Housing sector
The U.S. housing market is struggling, with existing home sales down 3.5% and first-time buyers at a historic low of 26%. New home sales increased, but building permits fell by 3.1%, indicating cautious developer sentiment.
The U.S. housing market is facing significant challenges, with existing home sales declining by 3.5% YoY, resulting in a seasonally adjusted annual rate of 3.84 million units—its lowest level since October 2010. Market conditions remain tight, with first-time buyers accounting for only 26% of total purchases, a historic low. The median sales price has risen by 3% to $404,500, while inventory levels are sufficient for 4.3 months of sales, representing the highest supply in over four years. The primary factors behind this slowdown are persistently elevated interest rates and high home prices.

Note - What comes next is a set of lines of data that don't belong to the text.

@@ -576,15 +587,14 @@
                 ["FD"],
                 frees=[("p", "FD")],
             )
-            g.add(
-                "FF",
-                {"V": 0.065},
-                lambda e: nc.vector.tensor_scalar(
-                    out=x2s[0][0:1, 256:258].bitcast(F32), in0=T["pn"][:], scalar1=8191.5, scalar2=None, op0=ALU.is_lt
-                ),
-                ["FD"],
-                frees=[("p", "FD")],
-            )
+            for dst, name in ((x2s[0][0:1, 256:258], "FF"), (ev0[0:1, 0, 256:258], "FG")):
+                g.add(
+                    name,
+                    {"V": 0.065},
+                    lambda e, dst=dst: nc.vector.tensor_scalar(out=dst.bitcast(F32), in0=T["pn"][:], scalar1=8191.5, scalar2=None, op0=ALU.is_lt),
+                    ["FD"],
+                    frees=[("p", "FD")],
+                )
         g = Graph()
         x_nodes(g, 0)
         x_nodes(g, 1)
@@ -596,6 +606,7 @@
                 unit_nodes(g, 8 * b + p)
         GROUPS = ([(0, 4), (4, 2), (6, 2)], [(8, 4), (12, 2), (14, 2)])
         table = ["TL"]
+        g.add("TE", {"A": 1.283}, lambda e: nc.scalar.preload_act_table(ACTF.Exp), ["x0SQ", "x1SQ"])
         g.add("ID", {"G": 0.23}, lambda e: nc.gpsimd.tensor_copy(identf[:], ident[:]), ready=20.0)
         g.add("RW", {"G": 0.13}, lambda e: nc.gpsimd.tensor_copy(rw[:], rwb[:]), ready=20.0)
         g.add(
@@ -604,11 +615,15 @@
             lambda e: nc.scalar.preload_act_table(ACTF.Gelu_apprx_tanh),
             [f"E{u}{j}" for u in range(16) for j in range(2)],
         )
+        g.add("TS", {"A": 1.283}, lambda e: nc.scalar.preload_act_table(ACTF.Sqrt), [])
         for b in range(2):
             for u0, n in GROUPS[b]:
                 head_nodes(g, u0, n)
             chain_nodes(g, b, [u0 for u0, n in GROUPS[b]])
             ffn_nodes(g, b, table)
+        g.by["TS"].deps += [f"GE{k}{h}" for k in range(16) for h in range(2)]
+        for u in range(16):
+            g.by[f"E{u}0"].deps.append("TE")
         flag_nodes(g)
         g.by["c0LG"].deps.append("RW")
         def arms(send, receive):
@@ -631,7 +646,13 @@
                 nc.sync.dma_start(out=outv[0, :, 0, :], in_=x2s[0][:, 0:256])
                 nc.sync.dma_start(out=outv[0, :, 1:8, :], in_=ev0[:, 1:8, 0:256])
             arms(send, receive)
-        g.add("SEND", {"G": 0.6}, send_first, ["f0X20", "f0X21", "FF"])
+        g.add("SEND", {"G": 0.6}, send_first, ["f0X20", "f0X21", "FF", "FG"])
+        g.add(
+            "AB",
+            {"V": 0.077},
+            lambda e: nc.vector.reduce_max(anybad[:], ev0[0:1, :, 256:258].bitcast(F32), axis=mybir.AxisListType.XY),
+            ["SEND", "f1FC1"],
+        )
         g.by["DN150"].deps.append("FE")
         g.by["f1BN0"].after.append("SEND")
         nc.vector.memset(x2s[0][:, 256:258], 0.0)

In contrast, new home sales increased significantly in September, reaching a seasonally adjusted annual rate of 738k units, a 4.1% rise from August and a 6.3% increase from the previous year. The median sales price of new homes is $426,300, with a higher median price of $501,000, and inventory levels stand at 470k units, equivalent to a 7.6-month supply at the current sales pace.
Additionally, building permits have declined by 3.1%, reflecting cautious sentiment among developers and investors in the construction sector. This drop, which follows a 4.6% increase in the previous month, may signal potential impacts on related sectors, such as finance and employment, and serves as a barometer of overall economic health.
The broader housing market is poised for its weakest performance since 1995, and we maintain our view that a recovery is unlikely before 2025. Although mortgage rates remain elevated, they are expected to gradually decline in response to anticipated Fed rate cuts.